No habían pasado más de tres semanas desde que se conocieron, pero en ese
plazo había adelgazado mucho, demasiado incluso teniendo en cuenta su
situación, siete kilos, calculó Juan, quizás ocho.
Tal vez no había vuelto a tomar una comida completa desde aquel día, y
seguramente tampoco había vuelto a dormir ni seis horas seguidas, porque sus
ojeras maceradas, inflamadas, violáceas, revelaban algo más que una noche de
insomnio. La viuda del último amante de Charo no parecía ya una mujer triste, ni
siquiera desolada, sino una enferma, un rostro demacrado de puro cansancio
sobre un cuerpo apenas capaz de sostener sus propios huecos.

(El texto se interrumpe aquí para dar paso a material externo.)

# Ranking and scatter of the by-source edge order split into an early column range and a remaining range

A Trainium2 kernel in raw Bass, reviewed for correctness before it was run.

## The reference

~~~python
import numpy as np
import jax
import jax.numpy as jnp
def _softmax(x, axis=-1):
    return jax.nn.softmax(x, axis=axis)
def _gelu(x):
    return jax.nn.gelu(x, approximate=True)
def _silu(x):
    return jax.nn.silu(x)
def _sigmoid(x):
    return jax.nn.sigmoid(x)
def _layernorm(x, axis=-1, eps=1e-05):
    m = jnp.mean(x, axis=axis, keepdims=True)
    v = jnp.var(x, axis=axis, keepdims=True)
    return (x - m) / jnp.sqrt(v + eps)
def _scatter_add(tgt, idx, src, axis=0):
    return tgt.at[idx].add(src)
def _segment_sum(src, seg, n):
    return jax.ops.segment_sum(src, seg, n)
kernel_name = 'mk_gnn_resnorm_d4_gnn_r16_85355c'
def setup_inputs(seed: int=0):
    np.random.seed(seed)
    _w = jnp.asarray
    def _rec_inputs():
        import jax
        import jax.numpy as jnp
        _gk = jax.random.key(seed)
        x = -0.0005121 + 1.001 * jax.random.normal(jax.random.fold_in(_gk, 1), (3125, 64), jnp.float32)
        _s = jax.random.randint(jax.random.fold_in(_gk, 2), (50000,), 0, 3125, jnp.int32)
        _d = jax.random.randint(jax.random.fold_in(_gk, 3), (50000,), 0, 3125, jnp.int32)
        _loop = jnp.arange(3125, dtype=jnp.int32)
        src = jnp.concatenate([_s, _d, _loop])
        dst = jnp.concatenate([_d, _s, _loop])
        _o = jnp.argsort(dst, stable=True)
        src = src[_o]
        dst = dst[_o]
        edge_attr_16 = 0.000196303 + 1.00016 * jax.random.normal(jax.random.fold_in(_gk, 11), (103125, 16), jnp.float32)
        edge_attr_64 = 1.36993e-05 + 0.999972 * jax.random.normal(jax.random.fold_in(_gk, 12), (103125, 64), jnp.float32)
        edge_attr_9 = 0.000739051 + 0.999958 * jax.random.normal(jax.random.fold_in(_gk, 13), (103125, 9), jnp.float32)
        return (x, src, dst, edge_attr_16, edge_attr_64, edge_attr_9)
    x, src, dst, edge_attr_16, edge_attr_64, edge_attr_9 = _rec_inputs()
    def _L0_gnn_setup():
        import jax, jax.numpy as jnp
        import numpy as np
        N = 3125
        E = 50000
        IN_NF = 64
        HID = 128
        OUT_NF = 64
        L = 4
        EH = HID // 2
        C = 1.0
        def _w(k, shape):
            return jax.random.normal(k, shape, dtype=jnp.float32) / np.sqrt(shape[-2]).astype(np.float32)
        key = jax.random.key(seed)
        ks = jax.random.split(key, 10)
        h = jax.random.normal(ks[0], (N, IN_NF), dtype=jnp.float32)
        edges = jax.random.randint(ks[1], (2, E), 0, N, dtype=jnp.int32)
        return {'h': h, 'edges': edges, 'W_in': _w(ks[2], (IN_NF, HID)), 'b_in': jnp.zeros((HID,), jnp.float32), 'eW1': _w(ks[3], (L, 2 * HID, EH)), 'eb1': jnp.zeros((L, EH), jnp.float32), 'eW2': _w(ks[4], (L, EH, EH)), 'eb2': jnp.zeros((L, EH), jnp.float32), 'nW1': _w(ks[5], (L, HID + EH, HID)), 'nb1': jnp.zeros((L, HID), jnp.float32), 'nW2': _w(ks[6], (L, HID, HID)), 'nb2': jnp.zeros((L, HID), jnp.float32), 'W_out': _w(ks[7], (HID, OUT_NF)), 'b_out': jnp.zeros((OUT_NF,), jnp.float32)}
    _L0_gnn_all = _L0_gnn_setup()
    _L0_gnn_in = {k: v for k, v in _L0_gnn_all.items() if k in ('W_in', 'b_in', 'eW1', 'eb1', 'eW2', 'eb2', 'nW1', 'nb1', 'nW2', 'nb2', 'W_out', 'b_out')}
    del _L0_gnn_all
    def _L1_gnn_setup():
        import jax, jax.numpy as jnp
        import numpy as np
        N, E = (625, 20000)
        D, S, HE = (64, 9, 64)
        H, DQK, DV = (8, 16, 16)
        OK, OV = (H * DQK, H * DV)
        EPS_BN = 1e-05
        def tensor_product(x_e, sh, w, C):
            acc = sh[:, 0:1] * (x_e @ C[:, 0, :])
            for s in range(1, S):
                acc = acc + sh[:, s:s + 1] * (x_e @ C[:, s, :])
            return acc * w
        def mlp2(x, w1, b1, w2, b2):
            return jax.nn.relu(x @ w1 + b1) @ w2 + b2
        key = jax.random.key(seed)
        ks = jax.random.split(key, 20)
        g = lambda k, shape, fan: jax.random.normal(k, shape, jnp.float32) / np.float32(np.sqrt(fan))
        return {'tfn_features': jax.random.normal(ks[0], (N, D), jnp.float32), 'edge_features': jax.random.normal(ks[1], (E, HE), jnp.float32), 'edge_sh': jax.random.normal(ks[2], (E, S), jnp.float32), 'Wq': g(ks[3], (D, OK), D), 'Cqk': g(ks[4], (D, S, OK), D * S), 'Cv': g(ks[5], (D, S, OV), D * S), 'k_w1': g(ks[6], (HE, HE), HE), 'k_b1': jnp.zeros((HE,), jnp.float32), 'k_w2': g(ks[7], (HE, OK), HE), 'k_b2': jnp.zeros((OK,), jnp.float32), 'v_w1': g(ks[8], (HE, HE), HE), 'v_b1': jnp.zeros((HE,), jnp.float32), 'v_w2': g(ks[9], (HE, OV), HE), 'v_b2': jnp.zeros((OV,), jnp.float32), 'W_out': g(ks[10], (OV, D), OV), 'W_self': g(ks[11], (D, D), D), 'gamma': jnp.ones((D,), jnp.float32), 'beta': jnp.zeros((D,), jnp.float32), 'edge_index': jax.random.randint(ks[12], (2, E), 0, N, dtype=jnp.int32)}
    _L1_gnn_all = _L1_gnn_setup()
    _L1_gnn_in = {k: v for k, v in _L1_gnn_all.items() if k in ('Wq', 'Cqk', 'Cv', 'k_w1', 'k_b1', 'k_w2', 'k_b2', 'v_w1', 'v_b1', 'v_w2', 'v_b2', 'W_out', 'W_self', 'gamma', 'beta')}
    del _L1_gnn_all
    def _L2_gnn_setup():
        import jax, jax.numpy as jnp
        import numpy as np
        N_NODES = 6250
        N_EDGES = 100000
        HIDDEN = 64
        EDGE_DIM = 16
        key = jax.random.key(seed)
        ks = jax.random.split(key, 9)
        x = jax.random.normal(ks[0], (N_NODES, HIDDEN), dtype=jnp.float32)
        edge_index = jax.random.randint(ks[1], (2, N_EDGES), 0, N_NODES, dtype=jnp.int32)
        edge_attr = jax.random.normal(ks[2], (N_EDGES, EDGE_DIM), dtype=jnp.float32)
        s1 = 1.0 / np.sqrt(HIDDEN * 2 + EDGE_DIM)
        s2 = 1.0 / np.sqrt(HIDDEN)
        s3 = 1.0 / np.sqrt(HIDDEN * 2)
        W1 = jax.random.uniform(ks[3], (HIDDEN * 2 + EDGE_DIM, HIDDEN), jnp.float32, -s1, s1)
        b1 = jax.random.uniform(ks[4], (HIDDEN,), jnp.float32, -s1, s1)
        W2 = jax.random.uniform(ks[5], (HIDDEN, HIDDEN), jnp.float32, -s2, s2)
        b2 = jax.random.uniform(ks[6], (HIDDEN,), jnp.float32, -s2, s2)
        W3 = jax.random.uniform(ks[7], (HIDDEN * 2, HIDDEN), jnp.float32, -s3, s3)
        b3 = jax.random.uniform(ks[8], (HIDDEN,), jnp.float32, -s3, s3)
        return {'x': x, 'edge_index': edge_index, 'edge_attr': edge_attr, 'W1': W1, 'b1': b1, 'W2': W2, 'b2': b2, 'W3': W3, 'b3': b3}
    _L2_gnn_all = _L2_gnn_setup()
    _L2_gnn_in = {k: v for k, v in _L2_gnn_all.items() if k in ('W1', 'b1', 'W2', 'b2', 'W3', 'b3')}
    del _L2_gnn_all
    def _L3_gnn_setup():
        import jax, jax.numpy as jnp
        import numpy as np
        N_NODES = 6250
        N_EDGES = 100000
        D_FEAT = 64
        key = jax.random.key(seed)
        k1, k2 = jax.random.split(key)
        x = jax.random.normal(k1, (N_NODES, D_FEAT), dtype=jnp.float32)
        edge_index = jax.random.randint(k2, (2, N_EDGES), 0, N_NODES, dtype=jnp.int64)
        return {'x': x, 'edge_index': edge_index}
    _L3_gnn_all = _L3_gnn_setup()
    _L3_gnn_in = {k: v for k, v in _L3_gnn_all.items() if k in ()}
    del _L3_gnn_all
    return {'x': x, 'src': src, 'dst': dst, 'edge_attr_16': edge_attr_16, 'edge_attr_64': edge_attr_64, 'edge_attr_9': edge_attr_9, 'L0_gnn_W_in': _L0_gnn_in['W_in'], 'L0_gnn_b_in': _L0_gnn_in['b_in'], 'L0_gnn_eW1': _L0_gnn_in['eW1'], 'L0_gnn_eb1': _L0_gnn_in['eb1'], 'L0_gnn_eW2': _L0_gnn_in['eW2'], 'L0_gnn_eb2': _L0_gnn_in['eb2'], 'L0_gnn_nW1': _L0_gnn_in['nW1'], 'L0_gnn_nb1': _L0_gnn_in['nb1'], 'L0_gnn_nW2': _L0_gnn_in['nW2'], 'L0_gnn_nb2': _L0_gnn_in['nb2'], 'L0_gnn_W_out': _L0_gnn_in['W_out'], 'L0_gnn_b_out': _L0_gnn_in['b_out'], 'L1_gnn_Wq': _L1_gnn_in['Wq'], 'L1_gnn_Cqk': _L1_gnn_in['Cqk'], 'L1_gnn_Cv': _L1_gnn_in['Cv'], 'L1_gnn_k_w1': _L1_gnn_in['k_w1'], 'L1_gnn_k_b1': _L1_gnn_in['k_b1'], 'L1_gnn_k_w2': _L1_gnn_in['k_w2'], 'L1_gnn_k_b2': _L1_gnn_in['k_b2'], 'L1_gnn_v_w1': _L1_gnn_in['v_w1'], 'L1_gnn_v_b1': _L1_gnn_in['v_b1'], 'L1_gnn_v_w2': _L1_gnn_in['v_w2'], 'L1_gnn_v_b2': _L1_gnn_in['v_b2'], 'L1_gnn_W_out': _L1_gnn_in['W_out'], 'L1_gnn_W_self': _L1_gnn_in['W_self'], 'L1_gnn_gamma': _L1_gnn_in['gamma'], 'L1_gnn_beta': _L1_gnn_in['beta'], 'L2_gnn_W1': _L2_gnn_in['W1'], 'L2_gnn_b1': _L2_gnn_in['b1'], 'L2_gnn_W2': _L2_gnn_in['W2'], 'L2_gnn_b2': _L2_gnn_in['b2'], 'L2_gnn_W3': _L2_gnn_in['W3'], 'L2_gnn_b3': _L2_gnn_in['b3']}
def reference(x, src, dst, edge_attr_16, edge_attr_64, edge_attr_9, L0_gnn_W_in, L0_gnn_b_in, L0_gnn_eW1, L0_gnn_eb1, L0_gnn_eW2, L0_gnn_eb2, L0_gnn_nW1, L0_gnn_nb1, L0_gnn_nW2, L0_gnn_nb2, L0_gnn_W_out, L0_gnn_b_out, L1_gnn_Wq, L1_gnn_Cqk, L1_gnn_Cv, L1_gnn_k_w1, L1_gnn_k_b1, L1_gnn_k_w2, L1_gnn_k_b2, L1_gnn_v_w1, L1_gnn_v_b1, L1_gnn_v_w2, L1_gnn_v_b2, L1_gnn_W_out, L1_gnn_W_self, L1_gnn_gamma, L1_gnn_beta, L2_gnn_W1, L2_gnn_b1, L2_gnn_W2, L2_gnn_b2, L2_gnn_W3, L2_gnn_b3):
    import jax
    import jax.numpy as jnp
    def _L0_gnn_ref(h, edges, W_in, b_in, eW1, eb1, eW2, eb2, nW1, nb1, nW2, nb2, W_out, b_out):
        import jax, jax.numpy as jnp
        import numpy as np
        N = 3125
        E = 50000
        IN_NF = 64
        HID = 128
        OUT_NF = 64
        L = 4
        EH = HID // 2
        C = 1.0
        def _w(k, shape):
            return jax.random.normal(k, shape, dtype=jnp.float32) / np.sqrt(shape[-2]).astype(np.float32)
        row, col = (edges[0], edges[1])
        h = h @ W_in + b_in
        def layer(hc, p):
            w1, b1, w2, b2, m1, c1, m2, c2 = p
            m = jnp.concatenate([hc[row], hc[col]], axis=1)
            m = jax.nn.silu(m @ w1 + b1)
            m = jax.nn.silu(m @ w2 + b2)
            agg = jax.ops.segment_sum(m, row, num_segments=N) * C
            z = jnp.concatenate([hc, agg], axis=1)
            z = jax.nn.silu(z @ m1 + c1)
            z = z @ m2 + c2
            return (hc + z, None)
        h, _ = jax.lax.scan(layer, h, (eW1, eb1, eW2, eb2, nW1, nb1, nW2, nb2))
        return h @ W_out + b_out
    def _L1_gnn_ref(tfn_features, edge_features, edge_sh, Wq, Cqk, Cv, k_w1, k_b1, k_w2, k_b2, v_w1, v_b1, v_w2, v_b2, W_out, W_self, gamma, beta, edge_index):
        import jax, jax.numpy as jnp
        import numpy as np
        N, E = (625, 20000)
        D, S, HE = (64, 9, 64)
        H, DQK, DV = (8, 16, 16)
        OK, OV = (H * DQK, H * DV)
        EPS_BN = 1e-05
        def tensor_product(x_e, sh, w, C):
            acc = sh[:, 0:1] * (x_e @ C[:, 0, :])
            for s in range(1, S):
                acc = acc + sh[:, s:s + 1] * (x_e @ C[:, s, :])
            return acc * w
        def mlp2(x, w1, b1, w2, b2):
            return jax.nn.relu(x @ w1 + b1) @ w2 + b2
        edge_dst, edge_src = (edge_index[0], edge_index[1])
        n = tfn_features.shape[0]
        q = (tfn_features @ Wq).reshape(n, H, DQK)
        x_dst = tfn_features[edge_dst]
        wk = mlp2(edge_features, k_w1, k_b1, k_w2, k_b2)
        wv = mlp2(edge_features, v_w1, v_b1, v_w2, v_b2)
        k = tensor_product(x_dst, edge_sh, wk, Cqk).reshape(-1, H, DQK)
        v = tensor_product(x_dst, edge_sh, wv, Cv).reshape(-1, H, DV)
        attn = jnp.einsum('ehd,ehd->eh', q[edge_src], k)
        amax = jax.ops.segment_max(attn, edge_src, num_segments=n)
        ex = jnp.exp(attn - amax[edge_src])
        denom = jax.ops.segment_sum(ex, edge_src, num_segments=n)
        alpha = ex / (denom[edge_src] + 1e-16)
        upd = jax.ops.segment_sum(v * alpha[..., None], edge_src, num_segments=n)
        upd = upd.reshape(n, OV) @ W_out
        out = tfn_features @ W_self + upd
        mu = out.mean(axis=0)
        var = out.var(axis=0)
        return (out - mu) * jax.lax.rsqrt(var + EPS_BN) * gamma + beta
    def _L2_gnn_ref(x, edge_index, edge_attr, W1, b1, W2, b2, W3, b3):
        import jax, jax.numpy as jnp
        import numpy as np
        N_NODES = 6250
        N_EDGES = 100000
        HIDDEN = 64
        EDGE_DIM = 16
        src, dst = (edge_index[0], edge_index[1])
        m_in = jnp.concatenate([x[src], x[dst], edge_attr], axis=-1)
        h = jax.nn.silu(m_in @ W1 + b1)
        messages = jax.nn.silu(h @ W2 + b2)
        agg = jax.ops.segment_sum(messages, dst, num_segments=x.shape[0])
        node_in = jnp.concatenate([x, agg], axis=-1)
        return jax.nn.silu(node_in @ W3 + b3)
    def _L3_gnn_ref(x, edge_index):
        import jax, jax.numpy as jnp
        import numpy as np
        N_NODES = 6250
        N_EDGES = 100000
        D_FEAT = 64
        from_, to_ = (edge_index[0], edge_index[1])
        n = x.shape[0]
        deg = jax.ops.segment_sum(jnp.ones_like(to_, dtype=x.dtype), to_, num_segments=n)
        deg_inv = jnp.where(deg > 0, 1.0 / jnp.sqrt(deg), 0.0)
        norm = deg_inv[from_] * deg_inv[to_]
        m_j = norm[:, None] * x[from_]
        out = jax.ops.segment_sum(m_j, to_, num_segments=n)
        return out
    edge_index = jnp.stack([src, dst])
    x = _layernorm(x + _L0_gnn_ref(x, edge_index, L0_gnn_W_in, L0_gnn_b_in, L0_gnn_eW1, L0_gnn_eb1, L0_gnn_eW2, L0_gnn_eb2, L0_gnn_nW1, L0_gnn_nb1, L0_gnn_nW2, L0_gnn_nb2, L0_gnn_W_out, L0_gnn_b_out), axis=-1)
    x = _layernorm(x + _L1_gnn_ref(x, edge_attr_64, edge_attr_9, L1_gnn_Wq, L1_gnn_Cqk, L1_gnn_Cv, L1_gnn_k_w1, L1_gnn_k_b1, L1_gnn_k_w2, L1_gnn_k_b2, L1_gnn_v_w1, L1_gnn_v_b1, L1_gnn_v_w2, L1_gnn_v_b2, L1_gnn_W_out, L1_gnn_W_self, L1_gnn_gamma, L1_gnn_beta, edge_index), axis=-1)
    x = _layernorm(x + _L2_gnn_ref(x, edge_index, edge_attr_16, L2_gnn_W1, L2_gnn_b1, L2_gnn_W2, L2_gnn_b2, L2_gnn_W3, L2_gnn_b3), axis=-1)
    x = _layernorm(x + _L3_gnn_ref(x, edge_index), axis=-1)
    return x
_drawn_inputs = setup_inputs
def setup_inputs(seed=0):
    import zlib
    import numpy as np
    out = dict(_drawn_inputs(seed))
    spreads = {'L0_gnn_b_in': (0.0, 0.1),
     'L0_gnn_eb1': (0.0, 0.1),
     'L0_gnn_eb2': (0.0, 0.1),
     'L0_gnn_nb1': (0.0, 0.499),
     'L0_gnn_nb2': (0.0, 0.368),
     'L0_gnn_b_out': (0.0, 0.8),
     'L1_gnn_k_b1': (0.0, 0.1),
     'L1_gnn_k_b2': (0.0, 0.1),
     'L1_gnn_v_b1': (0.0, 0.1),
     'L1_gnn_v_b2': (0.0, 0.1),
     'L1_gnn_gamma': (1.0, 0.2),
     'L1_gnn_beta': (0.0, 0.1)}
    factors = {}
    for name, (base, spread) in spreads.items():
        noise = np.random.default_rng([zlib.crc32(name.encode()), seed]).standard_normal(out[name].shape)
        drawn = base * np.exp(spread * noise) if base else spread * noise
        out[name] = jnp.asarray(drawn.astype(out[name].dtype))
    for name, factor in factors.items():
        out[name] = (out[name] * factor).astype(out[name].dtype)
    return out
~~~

—Claro –respondió Juan, y aunque sólo mirarla dolía, le dirigió por costumbre la
protocolaria pregunta con la que saludaba a todos sus pacientes–. ¿Cómo está?
—Mal –ella le dedicó una sonrisa melancólica, que no pretendía matizar la
contundencia de su respuesta–. Muy mal, la verdad. Por eso he venido. Me
gustaría hablar un momento con usted, si no le importa. —Desde luego. Si puede esperarme un cuarto de hora, podemos tomar un café. Pero ella ni siquiera aceptó eso. Se conformó con un botellín de agua mineral y jugueteó un buen rato con el precinto de plástico del tapón antes de atreverse a empezar a hablar.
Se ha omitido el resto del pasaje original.